7. Next, specify the columns manually
df = dd.read_parquet(
"s3://coiled-datasets/uber-lyft-tlc/",
storage_options={"anon": True, "region": "us-east-2"},
columns=["tips", "hvfhs_license_num"],
index=False,
engine="fastparquet",
open_file_options={"precache_options": {"method": "parquet"}},
)
Time: 49s
Bingo! This has made the biggest difference so far. So, it seems that dask did not figure out, that we only needed those two columns from the source, and maybe all the bytes of every file were being loaded every time. That also explains why the "precache-option" (6.) didn't make any difference - we were still loading the whole thing - and why categorising our groupby column (3.) didn't help - it was only affecting one column of many.
8. Add categories back in
df = dd.read_parquet(
"s3://coiled-datasets/uber-lyft-tlc/",
storage_options={"anon": True, "region": "us-east-2"},
columns=["tips", "hvfhs_license_num"],
index=False,
engine="fastparquet",
open_file_options={"precache_options": {"method": "parquet"}},
categories=["hvfhs_license_num"],
)
Time: 39s
This combines 7. and 3. Now we see that categorisation makes a decent difference, since we don't need to make python strings, and grouping on a code number is much faster too. This also has the best memory footprint (two bytes per value for the categorical column).
Remaining low-hanging fruit?
If 720 files are being processed in 10 workers in 40s, that means very roughly half a second each, assuming the final aggregations are a small fraction of the total. At this point, latency talking with the remote store starts to matter, as the number of bytes in the parquet headers and actual data bytes in the two columns don't account to much against AWS-to-AWS throughput.
Doing profiling, it turns out that each task calls fs.info
three times per input file: once to check whether it is a file, once to get the file
size (so you can read the footer with the parquet metadata) and once when it is
opened again to fetch data. s3fs wants to have file information available, so that
it can require an ETag match on the target, and avoid corrupted data should the target
get overwritten during IO. However, we should be able to cache these details at least for
a short time. Right now, it takes about 20% of the running time just to run info
,
(of worker thread time, according to the Dask profile dashboard)

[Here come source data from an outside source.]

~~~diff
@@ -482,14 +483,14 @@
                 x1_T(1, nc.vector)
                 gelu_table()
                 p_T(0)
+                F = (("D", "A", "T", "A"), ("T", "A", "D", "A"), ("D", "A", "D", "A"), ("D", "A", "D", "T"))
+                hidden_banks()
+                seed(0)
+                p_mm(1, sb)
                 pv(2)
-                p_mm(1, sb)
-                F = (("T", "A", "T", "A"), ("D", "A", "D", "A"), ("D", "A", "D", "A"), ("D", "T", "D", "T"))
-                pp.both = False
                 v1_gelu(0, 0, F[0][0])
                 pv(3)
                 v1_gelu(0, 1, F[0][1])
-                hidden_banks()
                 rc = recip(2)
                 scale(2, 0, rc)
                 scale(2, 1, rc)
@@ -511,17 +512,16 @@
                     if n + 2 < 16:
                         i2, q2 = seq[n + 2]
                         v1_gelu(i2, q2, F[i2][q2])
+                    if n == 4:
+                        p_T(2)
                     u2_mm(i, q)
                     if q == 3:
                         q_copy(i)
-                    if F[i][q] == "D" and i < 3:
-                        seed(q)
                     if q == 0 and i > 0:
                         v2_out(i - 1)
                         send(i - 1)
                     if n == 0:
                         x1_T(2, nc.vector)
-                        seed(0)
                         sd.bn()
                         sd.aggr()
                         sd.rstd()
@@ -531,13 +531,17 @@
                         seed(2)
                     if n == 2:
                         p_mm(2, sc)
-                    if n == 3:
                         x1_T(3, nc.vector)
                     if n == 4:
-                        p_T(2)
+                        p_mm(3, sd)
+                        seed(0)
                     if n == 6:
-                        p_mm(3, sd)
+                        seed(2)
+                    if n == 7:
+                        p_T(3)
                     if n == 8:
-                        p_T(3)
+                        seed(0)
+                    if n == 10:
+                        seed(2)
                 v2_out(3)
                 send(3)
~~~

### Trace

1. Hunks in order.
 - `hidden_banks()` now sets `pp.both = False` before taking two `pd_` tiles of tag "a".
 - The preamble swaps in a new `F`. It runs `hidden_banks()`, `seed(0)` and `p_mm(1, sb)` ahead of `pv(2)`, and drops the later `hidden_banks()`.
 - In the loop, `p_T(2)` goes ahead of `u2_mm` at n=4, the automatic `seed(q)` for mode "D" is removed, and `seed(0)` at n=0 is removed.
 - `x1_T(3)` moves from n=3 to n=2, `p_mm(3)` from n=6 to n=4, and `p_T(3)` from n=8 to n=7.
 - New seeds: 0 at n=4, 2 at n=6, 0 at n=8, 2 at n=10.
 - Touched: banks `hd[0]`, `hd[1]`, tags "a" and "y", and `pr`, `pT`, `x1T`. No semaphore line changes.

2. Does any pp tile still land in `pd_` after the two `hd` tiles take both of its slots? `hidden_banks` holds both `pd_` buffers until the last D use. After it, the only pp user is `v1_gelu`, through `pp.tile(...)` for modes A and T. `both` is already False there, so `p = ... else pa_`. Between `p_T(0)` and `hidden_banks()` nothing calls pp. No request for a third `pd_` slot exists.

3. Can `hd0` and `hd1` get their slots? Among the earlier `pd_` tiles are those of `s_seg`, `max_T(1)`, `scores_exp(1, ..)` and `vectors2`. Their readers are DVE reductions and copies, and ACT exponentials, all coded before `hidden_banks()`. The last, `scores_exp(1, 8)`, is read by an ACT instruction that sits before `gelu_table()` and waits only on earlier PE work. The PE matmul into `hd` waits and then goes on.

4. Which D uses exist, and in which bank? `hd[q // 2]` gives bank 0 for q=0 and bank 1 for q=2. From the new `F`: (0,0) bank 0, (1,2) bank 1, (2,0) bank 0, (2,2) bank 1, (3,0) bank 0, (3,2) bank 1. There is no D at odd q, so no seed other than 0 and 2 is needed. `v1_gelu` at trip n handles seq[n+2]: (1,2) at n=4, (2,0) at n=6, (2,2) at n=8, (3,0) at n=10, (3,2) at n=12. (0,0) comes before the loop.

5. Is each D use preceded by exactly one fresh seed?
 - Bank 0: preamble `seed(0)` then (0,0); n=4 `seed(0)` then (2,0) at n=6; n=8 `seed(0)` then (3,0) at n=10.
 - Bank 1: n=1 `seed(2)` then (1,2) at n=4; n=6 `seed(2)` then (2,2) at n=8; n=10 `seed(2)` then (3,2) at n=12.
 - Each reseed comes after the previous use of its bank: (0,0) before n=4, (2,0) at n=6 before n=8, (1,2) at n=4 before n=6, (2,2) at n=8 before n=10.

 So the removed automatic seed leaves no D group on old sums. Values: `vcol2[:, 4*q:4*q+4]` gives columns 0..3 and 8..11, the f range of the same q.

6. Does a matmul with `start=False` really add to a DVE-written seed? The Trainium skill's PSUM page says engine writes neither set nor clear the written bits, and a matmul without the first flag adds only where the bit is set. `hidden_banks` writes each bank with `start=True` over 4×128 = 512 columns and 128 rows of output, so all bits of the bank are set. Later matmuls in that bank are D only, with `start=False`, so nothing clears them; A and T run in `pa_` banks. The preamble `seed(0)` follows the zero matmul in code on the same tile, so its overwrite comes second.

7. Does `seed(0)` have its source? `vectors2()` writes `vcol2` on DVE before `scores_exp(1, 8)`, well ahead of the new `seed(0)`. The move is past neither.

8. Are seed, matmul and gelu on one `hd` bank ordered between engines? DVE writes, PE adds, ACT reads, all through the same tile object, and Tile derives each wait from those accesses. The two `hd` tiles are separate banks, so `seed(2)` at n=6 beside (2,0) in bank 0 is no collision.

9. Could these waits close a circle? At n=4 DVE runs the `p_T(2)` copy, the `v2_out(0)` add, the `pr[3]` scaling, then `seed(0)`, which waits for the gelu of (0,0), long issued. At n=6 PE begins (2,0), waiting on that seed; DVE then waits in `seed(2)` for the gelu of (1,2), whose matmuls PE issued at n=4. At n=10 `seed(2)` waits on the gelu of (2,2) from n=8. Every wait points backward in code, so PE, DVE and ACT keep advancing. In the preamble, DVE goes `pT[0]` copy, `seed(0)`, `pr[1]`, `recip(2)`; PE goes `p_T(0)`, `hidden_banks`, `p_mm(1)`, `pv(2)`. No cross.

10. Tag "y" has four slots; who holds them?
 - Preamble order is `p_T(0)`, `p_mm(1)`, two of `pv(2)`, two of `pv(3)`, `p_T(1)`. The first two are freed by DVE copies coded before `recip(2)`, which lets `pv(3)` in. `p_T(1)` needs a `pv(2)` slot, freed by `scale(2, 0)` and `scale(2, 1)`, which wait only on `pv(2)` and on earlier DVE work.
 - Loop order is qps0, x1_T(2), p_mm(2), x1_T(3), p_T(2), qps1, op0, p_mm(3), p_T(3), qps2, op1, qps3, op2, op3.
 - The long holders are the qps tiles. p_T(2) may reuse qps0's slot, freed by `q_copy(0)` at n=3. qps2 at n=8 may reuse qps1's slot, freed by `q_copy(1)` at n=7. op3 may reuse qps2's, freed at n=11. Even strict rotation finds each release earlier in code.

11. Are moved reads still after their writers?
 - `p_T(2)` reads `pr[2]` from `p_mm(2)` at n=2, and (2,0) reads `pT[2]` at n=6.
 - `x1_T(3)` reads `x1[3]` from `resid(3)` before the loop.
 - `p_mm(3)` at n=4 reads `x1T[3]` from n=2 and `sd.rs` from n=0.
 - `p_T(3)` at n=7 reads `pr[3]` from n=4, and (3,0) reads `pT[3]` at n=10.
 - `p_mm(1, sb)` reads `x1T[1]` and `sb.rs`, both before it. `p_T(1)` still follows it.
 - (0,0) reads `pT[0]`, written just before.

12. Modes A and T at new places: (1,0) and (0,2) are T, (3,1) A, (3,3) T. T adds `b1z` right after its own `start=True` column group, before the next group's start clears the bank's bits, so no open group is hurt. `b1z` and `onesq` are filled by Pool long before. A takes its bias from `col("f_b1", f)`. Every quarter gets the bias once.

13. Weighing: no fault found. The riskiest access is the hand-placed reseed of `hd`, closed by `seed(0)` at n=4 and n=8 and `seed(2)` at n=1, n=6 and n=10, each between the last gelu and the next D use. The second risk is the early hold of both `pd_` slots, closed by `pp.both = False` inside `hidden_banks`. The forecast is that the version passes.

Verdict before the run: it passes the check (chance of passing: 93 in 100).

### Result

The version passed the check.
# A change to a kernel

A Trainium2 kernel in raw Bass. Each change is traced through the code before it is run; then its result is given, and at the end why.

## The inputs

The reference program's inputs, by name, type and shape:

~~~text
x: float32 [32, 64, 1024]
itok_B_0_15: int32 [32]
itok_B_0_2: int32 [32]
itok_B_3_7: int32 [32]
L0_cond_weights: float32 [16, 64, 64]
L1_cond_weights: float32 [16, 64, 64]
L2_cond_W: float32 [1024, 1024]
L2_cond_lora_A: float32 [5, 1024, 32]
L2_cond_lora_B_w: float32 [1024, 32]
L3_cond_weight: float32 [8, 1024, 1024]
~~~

and we can cut that by a factor of 3. s3fs already caches directory listings, but
rfsspec does not, and info() bypasses that anyway - so some work to do.
Conclusions
In brief, here I show a few ways in which you can really push performance for a relatively simple load-group-aggregate workflow on dask-dataframe. It turns out that the new pyarrow-strings flag available in dask is not the biggest level that you can pull, and particularly column selection is critical.